Autograd in Loss

I have the following custom loss function that operates over the entire batch to produce the loss. I am getting zero gradients and thus wanted to know why autograd doesn’t work for the following.

class PairwiseLoss(nn.Module):
def init(self):
super(PairwiseLoss, self).init()

def forward(self, outputs, memScores):
    outputsi = outputs.expand([outputs.size(0),outputs.size(0)])
    outputsj = outputsi.clone()
    outputsj.transpose_(0,1)
    outputsij = F.sigmoid(outputsi - outputsj)
    memScoresi = memScores.expand([memScores.size(0),memScores.size(0)])
    memScoresj = memScoresi.clone()
    memScoresj.transpose_(0,1)
    memScoresij = torch.gt(memScoresi,memScoresj)+torch.ge(memScoresi,memScoresj)
    memScoresij = memScoresij.float()
    memScoresij = memScoresij/2
    Values = outputsij.view(outputsij.size(0)*outputsij.size(1))
    labels = memScoresij.view(memScoresij.size(0)*memScoresij.size(1))
    BCE = nn.BCELoss()
    loss = BCE(Values,labels)
    return loss

Hi,

I can’t reproduce your problem. The following code gives some non-zero gradients for the outputs vector:

import torch 
from torch import nn
from torch.nn import functional as F

# This is just your class copy pasted, not modified
class PairwiseLoss(nn.Module):
    def __init__(self):
        super(PairwiseLoss, self).__init__()

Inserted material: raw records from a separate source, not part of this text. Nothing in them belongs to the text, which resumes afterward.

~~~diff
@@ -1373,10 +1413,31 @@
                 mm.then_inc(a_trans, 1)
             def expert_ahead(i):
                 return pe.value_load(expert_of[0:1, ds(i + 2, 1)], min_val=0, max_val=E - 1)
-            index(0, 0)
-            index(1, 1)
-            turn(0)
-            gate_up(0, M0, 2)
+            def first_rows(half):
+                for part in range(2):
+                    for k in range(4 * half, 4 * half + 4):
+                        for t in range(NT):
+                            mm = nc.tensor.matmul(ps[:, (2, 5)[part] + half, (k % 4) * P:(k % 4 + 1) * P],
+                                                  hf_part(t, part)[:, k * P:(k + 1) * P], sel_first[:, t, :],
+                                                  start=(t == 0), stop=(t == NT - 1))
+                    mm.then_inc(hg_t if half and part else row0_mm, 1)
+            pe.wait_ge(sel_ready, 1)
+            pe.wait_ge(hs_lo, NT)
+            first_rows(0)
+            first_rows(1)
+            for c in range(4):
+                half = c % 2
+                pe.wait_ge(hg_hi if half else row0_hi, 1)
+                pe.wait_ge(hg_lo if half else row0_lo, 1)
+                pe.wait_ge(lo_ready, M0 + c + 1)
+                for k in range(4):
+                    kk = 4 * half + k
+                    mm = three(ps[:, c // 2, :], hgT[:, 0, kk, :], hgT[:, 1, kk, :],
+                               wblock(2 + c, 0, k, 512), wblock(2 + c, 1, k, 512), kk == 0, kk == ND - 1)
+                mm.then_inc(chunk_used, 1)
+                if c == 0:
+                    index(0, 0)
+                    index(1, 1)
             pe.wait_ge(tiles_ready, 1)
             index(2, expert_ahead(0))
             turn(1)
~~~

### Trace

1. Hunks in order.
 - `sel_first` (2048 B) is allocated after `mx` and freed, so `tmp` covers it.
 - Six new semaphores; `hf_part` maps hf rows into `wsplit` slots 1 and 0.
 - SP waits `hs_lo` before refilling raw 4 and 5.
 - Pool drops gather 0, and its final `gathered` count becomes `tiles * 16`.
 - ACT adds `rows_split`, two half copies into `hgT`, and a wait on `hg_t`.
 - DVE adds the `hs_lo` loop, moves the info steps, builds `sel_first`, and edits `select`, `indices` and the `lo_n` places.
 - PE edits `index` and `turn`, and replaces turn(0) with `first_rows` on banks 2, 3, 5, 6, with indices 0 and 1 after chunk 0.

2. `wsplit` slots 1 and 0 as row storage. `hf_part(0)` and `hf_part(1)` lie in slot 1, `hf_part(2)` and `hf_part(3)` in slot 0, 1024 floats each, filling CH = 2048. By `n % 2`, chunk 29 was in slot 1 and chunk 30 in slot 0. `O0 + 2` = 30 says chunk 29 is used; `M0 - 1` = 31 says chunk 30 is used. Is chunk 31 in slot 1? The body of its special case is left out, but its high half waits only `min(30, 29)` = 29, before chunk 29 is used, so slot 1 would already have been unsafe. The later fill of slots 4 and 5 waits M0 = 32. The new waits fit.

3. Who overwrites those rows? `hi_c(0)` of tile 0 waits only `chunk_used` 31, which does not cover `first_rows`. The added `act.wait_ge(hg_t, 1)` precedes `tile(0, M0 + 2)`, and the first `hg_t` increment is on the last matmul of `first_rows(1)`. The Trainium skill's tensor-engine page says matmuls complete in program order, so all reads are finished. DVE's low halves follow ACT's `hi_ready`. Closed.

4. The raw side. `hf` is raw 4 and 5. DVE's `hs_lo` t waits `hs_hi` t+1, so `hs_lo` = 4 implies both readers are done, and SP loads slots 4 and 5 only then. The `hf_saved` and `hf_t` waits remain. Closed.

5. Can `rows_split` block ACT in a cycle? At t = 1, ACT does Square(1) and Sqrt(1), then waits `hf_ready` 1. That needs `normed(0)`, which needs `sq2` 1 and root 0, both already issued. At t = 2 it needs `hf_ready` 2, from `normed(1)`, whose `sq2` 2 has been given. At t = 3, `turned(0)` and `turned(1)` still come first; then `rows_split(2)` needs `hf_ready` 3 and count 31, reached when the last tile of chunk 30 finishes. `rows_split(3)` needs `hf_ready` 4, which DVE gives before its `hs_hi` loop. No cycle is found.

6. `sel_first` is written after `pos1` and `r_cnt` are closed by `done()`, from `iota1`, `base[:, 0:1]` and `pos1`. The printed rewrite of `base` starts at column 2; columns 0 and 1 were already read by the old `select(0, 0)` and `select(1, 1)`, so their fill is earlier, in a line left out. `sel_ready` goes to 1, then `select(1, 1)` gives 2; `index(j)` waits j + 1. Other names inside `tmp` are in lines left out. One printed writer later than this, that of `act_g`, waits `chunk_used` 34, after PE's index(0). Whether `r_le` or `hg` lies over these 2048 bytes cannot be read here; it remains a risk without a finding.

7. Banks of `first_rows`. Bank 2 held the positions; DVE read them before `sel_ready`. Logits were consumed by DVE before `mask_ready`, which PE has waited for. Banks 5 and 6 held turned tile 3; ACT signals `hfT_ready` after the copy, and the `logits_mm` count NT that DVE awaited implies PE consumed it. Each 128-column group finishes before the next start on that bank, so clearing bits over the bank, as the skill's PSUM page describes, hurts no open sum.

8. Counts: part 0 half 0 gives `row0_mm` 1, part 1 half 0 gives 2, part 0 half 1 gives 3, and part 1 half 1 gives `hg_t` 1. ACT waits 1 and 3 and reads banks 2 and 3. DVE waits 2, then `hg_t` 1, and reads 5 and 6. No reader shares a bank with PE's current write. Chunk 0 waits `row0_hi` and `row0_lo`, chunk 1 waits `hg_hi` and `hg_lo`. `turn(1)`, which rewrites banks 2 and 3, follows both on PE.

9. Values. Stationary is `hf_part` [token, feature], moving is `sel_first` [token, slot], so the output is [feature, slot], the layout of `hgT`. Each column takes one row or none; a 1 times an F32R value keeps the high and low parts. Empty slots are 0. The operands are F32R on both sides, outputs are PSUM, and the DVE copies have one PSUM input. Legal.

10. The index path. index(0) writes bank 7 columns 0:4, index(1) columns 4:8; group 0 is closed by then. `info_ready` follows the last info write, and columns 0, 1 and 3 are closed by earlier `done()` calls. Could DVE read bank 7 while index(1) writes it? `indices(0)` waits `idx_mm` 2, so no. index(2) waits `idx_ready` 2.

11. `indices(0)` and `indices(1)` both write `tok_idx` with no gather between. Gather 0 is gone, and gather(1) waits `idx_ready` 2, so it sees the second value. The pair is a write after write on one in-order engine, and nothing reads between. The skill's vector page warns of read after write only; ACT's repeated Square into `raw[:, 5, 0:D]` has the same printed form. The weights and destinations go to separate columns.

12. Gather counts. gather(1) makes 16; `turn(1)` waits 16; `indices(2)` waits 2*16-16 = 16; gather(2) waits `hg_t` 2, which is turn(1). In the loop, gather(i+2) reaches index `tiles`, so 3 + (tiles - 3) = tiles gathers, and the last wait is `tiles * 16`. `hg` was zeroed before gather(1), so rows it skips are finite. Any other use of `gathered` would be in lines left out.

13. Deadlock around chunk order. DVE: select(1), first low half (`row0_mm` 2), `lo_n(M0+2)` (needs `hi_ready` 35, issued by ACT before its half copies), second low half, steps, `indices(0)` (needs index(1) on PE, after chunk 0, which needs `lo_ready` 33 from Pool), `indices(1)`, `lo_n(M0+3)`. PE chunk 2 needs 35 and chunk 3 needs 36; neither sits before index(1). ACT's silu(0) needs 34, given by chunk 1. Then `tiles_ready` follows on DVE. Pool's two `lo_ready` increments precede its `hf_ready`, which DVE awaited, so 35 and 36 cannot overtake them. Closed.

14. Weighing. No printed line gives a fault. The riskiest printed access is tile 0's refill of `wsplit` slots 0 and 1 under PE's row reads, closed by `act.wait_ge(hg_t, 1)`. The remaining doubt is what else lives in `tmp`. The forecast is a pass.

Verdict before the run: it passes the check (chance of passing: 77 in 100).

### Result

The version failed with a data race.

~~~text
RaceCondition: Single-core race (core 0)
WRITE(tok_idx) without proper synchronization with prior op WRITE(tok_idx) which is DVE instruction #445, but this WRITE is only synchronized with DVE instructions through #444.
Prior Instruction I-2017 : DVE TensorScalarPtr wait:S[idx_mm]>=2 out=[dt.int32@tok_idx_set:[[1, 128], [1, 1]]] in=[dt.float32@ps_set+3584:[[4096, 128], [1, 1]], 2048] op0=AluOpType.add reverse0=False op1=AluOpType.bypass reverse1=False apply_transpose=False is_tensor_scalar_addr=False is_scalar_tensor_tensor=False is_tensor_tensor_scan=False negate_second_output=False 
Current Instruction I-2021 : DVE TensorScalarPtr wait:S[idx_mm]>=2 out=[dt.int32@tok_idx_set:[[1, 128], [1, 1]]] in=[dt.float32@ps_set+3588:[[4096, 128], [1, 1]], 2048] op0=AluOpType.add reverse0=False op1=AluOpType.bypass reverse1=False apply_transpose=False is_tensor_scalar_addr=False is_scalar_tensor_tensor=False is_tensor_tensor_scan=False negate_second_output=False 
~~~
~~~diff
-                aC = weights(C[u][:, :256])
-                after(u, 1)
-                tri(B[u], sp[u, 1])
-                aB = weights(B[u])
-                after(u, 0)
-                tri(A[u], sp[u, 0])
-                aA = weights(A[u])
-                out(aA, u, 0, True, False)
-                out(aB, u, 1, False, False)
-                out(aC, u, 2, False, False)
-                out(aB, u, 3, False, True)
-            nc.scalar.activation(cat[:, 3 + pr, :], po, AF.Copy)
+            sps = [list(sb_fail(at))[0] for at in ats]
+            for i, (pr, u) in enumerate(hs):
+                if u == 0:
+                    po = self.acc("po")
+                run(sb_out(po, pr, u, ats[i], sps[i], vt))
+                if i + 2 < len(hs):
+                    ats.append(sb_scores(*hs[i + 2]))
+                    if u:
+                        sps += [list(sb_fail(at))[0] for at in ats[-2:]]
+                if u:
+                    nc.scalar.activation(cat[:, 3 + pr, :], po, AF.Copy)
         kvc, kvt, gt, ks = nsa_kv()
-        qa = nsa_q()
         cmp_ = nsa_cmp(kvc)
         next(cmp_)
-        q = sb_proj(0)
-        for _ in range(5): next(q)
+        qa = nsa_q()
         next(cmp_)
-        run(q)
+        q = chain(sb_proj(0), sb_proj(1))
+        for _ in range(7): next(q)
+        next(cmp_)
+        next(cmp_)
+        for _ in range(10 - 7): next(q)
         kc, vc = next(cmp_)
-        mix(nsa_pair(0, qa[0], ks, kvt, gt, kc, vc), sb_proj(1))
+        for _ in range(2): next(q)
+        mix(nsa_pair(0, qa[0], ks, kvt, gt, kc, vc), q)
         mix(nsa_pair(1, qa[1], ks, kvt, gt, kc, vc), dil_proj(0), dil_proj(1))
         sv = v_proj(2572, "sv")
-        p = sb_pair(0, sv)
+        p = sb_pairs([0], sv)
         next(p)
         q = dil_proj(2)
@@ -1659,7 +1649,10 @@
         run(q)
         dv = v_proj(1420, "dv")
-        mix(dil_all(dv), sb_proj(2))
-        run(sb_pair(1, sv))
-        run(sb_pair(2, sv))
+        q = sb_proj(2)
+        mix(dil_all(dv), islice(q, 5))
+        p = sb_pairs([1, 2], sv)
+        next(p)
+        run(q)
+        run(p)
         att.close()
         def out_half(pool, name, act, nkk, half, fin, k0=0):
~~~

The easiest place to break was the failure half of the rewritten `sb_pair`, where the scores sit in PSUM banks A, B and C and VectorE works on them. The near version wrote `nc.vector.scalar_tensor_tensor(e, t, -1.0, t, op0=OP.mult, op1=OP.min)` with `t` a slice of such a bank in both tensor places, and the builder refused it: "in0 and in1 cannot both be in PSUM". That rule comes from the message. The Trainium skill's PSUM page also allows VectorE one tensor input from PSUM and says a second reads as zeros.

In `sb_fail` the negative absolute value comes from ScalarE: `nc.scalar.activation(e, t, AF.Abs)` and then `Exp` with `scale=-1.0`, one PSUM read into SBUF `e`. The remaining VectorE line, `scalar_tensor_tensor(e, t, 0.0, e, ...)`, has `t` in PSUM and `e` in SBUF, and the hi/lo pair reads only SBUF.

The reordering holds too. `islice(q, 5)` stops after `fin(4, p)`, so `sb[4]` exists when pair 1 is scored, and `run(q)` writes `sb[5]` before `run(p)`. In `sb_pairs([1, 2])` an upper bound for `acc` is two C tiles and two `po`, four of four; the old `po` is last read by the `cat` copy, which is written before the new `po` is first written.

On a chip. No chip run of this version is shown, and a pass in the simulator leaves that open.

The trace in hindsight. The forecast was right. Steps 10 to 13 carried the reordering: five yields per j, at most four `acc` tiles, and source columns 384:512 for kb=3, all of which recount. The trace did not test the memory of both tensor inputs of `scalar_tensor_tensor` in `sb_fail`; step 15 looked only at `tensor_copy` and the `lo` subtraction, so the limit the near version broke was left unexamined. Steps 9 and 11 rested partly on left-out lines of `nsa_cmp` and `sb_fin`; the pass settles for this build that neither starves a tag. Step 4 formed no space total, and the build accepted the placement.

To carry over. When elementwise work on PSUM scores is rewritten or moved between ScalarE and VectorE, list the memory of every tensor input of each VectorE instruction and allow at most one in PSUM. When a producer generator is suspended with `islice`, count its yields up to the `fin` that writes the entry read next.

    def forward(self, outputs, memScores):
        outputsi = outputs.expand([outputs.size(0),outputs.size(0)])
        outputsj = outputsi.clone()
        outputsj.transpose_(0,1)
        outputsij = F.sigmoid(outputsi - outputsj)
        memScoresi = memScores.expand([memScores.size(0),memScores.size(0)])
        memScoresj = memScoresi.clone()
        memScoresj.transpose_(0,1)
        memScoresij = torch.gt(memScoresi,memScoresj)+torch.ge(memScoresi,memScoresj)
        memScoresij = memScoresij.float()
        memScoresij = memScoresij/2
        Values = outputsij.view(outputsij.size(0)*outputsij.size(1))
        labels = memScoresij.view(memScoresij.size(0)*memScoresij.size(1))
        BCE = nn.BCELoss()
        loss = BCE(Values,labels)
        return loss

outputs = torch.rand(10, 1, requires_grad=True)
memScores = torch.rand(10, 1, requires_grad=True)

loss = PairwiseLoss()(outputs, memScores)

print(loss)
loss.backward()
print(outputs.grad)
print(memScores.grad)

Thanks a lot. I figure there was a problem somewhere else.